Keith Muth, a certified public accountant, testified as an expert witness on the wife’s

behalf. He calculated that if she received $15,000 monthly spousal support, she would pay

-2- $4,678 of that for income tax. Muth testified that the wife’s taxes on a lower amount of support

could be extrapolated from his calculations.

The parties’ primary investment account earned $96,369 in total income in 2015. The

parties agreed that during their marriage, their standard of living was relatively modest. They

and their child lived on approximately $9,000 per month. The husband contended that the wife’s

monthly expenses were $5,867 at the time of the hearing. In contrast, the wife represented that

her monthly expenses were $28,578. She explained that her calculation included home

improvements, a new car, expert witness fees, and half of their son’s college costs.
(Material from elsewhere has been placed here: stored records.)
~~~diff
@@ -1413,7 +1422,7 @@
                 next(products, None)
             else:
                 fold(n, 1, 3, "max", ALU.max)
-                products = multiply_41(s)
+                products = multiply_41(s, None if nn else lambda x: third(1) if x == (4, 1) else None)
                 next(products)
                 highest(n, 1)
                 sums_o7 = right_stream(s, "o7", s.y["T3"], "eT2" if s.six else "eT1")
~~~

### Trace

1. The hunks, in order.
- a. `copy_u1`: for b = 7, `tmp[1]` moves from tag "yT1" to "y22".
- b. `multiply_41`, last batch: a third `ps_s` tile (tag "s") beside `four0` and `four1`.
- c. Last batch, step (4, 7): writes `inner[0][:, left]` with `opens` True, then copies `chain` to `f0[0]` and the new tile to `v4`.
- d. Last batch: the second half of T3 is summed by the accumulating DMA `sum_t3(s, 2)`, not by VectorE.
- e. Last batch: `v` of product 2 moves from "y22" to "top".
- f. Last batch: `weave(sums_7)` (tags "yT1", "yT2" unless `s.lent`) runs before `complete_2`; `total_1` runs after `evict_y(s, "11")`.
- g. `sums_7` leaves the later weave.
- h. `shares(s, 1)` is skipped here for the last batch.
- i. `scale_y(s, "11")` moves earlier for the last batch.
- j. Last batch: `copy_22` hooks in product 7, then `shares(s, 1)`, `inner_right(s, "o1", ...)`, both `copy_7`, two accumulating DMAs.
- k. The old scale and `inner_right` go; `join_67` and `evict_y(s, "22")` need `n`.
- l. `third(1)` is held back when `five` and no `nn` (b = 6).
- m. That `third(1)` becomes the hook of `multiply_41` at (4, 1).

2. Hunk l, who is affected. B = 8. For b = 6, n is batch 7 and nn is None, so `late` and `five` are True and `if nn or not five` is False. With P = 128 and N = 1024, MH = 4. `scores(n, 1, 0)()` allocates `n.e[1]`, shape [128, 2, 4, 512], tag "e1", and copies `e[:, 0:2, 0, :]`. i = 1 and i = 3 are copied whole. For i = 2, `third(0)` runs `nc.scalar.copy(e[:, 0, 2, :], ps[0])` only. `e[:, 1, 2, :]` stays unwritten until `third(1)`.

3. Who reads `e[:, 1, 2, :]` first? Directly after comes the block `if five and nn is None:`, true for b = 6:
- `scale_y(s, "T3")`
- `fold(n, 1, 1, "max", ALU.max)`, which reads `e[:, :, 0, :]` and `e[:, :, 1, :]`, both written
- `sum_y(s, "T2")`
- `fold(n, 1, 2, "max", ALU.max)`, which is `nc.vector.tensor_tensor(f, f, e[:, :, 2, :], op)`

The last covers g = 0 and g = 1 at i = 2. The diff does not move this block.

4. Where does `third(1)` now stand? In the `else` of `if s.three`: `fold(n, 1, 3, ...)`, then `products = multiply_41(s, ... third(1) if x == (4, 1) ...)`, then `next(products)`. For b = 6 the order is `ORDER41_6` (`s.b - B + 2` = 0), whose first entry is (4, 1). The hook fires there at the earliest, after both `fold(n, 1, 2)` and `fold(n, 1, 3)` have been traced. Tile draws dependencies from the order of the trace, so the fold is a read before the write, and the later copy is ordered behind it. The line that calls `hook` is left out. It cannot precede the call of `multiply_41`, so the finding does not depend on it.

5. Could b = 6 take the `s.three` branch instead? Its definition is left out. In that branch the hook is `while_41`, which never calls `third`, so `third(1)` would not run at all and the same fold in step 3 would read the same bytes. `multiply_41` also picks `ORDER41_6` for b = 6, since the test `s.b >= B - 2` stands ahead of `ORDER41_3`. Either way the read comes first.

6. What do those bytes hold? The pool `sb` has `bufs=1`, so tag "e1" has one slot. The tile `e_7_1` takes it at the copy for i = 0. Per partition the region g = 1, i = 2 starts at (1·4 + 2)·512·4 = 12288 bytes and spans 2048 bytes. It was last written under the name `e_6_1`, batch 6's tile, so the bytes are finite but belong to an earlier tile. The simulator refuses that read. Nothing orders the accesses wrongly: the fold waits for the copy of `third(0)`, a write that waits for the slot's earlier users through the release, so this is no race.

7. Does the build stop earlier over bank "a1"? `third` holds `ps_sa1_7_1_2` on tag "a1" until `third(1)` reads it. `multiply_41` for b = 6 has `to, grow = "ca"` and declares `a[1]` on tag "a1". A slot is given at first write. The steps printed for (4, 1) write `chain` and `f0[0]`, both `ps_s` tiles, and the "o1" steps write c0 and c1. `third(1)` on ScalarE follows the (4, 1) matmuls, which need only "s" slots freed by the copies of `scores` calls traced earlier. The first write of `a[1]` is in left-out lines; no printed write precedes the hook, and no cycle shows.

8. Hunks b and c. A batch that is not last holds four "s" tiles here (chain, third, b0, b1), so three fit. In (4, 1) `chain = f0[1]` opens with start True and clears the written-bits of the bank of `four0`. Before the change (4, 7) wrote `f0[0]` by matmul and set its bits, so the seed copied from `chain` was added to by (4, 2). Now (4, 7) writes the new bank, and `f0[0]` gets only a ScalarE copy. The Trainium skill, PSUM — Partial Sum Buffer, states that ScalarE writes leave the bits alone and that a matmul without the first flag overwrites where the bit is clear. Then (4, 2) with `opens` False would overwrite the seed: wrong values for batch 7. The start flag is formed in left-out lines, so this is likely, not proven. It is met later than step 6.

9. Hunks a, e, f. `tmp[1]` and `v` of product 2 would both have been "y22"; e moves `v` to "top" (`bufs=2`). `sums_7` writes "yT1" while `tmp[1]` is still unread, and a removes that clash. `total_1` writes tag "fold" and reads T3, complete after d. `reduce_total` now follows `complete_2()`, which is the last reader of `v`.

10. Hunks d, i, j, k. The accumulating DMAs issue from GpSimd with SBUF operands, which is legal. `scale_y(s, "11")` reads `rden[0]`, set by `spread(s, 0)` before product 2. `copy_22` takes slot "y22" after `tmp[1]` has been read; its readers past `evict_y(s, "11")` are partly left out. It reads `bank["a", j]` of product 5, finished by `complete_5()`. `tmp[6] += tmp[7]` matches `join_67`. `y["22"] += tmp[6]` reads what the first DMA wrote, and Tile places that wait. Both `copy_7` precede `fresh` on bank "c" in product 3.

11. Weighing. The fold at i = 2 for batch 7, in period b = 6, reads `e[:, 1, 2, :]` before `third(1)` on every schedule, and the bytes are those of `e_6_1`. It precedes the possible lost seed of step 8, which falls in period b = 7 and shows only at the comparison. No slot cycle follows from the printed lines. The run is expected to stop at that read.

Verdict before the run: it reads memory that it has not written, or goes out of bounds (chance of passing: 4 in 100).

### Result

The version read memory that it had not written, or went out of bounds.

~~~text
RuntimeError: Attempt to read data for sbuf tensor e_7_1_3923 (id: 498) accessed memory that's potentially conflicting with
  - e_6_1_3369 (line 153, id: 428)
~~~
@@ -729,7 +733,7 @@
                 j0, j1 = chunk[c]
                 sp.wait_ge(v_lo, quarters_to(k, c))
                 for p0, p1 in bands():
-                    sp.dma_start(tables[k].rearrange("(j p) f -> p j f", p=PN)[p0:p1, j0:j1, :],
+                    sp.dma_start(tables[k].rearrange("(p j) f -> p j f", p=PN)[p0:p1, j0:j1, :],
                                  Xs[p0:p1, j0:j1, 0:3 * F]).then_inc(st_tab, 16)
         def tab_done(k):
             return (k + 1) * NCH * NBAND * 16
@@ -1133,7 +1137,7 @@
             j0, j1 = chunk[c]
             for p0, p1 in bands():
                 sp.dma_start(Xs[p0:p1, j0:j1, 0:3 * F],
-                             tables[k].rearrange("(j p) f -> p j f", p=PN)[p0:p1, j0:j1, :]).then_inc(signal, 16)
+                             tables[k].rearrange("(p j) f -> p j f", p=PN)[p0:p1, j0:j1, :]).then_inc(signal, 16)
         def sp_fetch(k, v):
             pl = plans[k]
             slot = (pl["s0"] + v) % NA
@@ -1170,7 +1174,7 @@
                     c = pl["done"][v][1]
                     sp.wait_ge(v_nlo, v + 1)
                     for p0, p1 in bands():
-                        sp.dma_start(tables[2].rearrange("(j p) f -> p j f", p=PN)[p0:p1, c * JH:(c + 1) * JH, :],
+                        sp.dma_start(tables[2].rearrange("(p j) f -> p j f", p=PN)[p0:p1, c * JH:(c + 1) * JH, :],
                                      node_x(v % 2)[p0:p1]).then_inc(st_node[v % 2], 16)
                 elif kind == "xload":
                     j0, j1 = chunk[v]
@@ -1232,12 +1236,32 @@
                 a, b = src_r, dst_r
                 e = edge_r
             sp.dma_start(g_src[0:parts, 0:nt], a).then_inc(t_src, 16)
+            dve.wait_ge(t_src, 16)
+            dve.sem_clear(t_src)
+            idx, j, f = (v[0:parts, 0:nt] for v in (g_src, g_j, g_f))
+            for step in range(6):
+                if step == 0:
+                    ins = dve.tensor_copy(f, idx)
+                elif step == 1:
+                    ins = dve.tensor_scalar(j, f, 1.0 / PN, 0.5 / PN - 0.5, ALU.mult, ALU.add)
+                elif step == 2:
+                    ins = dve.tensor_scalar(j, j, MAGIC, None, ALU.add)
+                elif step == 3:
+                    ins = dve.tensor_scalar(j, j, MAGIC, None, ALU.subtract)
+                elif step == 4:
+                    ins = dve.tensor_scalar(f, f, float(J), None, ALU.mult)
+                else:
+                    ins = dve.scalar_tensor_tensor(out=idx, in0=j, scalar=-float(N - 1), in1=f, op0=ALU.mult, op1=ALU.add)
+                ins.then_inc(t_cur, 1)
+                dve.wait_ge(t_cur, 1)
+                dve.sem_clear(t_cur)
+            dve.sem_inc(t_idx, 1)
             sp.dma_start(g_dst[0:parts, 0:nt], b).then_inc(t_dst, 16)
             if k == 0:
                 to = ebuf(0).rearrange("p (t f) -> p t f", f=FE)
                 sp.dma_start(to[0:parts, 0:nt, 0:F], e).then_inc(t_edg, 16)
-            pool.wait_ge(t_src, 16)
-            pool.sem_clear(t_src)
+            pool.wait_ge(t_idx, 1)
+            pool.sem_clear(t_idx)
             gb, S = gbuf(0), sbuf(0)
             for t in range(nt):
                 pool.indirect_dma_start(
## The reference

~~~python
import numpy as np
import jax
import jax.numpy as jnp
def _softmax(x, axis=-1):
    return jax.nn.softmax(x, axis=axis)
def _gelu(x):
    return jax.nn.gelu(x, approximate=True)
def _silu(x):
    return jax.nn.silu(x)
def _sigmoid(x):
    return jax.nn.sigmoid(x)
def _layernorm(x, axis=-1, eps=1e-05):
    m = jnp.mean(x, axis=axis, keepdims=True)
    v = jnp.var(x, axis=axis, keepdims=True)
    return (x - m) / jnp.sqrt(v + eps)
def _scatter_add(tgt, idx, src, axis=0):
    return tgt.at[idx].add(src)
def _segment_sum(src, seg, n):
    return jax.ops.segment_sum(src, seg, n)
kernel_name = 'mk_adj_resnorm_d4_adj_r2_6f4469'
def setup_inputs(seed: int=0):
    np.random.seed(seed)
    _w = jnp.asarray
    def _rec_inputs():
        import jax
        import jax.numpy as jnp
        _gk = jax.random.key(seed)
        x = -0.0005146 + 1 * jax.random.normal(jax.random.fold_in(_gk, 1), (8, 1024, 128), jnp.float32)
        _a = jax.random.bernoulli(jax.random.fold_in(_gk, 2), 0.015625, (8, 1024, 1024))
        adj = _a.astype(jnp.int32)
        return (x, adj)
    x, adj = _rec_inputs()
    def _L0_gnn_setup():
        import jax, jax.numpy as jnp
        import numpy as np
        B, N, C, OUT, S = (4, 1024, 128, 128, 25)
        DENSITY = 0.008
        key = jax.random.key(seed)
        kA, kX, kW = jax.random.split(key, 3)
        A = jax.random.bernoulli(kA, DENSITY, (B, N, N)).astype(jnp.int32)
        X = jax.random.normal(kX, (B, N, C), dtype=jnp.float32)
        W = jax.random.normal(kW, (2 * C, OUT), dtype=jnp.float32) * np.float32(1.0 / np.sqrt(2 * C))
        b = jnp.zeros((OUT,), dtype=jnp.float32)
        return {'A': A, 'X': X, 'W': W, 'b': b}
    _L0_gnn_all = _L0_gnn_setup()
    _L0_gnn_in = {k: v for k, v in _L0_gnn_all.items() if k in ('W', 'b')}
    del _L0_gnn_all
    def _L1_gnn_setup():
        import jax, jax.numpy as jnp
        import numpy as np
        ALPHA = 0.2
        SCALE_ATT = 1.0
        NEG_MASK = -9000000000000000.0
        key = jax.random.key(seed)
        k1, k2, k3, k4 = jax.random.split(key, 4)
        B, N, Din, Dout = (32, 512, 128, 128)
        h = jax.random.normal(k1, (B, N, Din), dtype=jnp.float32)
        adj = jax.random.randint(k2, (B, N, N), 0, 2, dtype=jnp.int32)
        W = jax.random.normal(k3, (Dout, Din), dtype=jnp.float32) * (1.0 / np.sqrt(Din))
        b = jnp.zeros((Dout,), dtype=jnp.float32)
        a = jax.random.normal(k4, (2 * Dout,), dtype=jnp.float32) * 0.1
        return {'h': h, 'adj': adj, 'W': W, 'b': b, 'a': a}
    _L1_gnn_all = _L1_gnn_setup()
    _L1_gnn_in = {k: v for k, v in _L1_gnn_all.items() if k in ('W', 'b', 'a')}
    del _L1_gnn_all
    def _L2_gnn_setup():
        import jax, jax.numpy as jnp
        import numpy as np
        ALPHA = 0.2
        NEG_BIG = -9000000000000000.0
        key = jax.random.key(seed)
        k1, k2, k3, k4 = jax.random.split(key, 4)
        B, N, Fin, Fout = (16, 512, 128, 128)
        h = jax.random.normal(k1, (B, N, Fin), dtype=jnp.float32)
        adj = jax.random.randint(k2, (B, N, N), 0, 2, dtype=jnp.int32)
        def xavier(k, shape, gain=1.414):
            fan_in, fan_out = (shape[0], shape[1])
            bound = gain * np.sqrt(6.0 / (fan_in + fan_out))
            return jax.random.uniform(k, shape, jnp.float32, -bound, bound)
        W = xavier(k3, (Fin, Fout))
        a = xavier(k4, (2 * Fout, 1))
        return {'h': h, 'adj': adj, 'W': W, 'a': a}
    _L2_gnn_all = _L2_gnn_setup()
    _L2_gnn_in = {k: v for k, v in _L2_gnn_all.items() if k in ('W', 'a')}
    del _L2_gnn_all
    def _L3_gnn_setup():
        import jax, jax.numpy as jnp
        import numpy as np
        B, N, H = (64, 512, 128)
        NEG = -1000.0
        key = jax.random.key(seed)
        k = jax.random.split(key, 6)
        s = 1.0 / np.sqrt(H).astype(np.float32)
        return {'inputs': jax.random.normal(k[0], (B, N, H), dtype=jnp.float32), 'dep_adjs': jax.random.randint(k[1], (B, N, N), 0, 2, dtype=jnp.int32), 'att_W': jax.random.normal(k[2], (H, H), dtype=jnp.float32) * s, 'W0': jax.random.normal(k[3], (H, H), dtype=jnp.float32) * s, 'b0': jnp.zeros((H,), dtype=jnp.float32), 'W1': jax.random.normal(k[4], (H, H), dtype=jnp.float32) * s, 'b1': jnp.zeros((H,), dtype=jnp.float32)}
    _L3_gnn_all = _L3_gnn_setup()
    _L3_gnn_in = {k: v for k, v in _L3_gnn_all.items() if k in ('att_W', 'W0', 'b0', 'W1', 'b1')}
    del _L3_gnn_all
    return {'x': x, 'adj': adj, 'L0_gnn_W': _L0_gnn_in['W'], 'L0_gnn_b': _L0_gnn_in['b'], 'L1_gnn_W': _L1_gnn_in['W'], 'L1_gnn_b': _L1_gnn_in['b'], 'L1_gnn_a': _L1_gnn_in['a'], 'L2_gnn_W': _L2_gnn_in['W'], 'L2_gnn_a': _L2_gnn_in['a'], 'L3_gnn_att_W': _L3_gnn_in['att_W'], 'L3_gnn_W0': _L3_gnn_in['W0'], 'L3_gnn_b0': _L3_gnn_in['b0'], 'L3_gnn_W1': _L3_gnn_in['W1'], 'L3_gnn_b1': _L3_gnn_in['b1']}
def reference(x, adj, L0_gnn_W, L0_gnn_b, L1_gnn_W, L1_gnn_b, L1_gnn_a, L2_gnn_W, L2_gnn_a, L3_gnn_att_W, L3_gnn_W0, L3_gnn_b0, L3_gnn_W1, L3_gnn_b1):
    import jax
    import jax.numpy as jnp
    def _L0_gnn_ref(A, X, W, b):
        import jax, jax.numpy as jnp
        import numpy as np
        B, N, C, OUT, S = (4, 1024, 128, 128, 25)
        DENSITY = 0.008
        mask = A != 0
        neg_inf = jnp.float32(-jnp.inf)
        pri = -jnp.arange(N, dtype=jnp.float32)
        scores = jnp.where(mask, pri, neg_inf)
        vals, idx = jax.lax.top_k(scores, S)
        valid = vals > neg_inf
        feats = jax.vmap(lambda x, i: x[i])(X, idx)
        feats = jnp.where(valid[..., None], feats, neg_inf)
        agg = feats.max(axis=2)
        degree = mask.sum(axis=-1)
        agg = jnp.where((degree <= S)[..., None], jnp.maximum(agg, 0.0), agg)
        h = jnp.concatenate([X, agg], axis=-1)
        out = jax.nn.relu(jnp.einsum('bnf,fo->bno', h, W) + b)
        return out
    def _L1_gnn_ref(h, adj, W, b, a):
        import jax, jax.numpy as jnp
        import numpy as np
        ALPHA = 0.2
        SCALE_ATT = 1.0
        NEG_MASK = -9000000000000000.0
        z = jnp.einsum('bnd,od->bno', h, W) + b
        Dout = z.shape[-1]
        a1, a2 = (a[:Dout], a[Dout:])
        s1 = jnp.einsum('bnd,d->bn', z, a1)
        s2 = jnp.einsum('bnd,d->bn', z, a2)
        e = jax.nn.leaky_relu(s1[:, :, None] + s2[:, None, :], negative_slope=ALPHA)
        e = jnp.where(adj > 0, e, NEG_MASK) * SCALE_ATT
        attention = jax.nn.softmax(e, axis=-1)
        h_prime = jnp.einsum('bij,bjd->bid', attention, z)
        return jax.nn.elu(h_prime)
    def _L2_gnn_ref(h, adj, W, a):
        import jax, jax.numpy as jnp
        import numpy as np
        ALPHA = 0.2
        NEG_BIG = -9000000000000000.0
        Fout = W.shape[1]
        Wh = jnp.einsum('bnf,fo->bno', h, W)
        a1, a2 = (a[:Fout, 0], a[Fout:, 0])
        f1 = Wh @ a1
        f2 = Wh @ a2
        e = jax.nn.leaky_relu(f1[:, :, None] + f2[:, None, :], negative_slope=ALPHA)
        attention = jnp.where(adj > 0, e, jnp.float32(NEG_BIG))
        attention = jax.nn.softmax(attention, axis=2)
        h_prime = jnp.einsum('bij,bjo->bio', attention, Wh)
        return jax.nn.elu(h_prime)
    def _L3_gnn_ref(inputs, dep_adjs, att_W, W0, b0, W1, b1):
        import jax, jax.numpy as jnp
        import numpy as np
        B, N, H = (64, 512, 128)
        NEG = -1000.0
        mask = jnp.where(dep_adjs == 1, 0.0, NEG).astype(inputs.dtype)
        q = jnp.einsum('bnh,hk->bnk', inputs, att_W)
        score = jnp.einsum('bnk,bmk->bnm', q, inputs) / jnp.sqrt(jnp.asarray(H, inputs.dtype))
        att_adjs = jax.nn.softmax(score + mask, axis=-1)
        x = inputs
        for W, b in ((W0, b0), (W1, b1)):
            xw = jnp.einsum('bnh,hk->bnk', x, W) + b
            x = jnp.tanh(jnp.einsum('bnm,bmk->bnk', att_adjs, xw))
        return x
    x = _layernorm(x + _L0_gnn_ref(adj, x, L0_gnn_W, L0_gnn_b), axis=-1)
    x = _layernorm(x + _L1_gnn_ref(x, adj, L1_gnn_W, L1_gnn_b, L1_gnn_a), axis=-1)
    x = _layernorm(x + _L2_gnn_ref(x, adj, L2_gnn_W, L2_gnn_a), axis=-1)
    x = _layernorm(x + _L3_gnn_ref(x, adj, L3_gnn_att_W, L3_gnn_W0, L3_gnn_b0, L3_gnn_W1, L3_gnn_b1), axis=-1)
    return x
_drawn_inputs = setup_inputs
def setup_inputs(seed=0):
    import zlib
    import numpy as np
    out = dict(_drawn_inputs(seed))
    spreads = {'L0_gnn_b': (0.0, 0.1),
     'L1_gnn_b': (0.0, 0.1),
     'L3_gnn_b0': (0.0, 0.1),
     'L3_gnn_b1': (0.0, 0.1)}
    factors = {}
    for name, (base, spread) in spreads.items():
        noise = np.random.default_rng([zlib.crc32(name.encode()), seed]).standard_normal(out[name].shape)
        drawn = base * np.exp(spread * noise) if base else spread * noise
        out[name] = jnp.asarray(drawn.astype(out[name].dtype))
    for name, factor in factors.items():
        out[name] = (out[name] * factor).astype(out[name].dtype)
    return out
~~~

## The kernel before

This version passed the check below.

In the final divorce decree, the circuit court valued the marital assets at approximately

$4.5 million and ordered that they be divided equally between the parties. It awarded the wife

$12,000 a month in spousal support and $35,000 in attorney’s fees and costs incurred in the

matter.

In determining the cause of the dissolution of the marriage, the court ultimately decided

that the husband’s adultery was not the primary cause of the marriage’s breakdown. However, it

considered the husband’s adultery to be “significant.” The court concluded that although the

husband made the vast majority of the monetary contributions to the family, the wife “enabled

those monetary contributions to grow into significant amounts by remaining home to take care of

the parties’ child and by willingly living a modest life-style when the parties had sufficient

income to have lived a more extravagant lifestyle.” It noted that the husband “admittedly has the

ability to pay whatever amount” that it decided to award in spousal support.

The court did not impute any employment income to the wife due to her long and

mutually-agreed-upon absence from the workforce and her unsuccessful efforts to find

meaningful employment after the parties’ separation. However, it noted Melberg’s testimony

about the wife’s earning capacity as well as Wirwille’s testimony that she could reasonably

-3- expect to withdraw $65,000 annually from her assets. The court wrote that it had “two

problems” with Wirwille’s calculation:

First, at some point [the wife] will be dissipating her assets. If she lived long enough, she would run out of money. Second, the same is true for [the husband]. The division of marital assets is a wash. Forcing [the wife] to live off of her assets while [the husband’s] assets are allowed to accumulate does not seem equitable.

II. ANALYSIS

The husband asks this Court to reverse the portion of the divorce decree awarding spousal

support. He makes five separate challenges to the amount of the award of spousal support. The

husband argues that the circuit court: (1) improperly did not consider the wife’s equitable

distribution assets; (2) erred by failing to impute income to the wife; (3) erroneously found that

he agreed that he could pay any amount of spousal support; (4) made an award that was

excessively high in light of the court’s findings regarding the wife’s expenses; and

(5) erroneously relied on Muth’s expert testimony about the wife’s tax obligations. The wife

disputes all of these allegations and asks for an award of attorney’s fees and costs associated with

this appeal.

A. Spousal Support

This Court reviews an award of spousal support for an abuse of discretion. Fox v. Fox,

61 Va. App. 185, 203, 734 S.E.2d 662, 671 (2012). Our standard for determining “error is a

showing that the court’s exercise of its broad discretion was ‘“plainly wrong or without evidence

to support it.”’” Robinson v. Robinson, 54 Va. App. 87, 92, 675 S.E.2d 873, 875 (2009)

(quoting Northcutt v. Northcutt, 39 Va. App. 192, 196, 571 S.E.2d 912, 914 (2002)).